§ **Try it**: Look through the entries for the string "plan", and copy each line that holds it.

━━━━━━━━━━━━━━━━

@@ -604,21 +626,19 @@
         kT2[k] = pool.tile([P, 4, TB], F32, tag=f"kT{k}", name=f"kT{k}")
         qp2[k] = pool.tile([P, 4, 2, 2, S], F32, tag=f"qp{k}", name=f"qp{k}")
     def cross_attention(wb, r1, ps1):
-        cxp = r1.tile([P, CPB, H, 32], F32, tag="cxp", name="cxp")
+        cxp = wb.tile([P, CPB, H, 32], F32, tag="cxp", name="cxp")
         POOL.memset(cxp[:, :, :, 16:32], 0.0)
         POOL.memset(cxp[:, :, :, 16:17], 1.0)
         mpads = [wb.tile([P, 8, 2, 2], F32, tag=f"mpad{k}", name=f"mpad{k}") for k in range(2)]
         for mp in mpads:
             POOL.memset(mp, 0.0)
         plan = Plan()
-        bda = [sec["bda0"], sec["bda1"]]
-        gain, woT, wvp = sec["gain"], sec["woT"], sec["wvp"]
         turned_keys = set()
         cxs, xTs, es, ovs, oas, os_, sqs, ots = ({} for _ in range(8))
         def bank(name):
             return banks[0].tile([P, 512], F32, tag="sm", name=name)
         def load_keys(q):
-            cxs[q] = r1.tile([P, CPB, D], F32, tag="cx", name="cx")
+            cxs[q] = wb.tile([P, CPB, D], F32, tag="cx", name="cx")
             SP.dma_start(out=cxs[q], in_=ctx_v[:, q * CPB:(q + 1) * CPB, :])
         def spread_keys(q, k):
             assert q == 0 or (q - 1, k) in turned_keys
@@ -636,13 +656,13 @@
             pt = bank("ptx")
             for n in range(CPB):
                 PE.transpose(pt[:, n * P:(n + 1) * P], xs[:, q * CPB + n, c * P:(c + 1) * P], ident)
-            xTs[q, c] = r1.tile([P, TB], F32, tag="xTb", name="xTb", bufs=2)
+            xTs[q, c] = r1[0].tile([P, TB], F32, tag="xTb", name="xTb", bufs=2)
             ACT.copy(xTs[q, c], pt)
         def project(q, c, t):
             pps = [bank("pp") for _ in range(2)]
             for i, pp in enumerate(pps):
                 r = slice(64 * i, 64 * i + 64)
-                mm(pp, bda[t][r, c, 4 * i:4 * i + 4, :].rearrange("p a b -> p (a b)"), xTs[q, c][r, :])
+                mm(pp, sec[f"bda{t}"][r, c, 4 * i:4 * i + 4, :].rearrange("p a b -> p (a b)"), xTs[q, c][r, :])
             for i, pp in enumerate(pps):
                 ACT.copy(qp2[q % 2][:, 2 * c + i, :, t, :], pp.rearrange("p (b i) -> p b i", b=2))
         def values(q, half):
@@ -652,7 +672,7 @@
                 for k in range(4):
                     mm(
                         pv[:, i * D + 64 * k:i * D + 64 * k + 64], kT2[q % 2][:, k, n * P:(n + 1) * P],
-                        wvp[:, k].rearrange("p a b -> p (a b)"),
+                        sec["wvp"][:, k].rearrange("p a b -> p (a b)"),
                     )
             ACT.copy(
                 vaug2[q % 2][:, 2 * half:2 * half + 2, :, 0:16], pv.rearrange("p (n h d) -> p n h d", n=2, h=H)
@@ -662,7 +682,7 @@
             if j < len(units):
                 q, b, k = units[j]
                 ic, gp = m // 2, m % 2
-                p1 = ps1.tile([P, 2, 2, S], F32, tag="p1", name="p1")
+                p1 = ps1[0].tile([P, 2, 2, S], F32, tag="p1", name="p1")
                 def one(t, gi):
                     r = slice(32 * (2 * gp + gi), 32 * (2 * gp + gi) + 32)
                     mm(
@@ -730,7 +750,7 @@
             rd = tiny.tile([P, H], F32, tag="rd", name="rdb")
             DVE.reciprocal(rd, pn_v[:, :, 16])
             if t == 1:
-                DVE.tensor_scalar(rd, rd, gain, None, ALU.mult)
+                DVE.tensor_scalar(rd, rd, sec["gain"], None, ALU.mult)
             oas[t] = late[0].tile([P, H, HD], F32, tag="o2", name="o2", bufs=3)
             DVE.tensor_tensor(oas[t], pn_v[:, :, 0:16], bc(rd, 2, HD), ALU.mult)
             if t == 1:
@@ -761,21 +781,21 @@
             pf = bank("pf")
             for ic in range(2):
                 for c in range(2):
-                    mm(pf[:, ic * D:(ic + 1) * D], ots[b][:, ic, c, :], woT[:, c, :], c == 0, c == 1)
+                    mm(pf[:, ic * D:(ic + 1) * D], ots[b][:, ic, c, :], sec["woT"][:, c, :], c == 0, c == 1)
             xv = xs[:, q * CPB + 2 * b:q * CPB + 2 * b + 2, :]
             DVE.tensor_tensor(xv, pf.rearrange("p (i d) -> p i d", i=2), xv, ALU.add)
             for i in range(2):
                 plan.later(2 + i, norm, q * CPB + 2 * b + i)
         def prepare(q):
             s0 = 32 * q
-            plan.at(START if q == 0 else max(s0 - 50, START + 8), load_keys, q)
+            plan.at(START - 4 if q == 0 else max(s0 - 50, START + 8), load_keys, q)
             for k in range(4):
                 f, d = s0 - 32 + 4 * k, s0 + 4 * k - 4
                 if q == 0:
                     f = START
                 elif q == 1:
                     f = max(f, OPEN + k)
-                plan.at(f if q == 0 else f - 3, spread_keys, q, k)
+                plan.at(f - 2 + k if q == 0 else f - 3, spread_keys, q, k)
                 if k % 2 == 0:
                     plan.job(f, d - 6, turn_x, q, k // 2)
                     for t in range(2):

━━━━━━━━━━━━━━━━

§ **Output for this exercise**:
         plan = Plan()
                 plan.later(2 + i, norm, q * CPB + 2 * b + i)
-            plan.at(START if q == 0 else max(s0 - 50, START + 8), load_keys, q)
+            plan.at(START - 4 if q == 0 else max(s0 - 50, START + 8), load_keys, q)
-                plan.at(f if q == 0 else f - 3, spread_keys, q, k)
+                plan.at(f - 2 + k if q == 0 else f - 3, spread_keys, q, k)
                     plan.job(f, d - 6, turn_x, q, k // 2)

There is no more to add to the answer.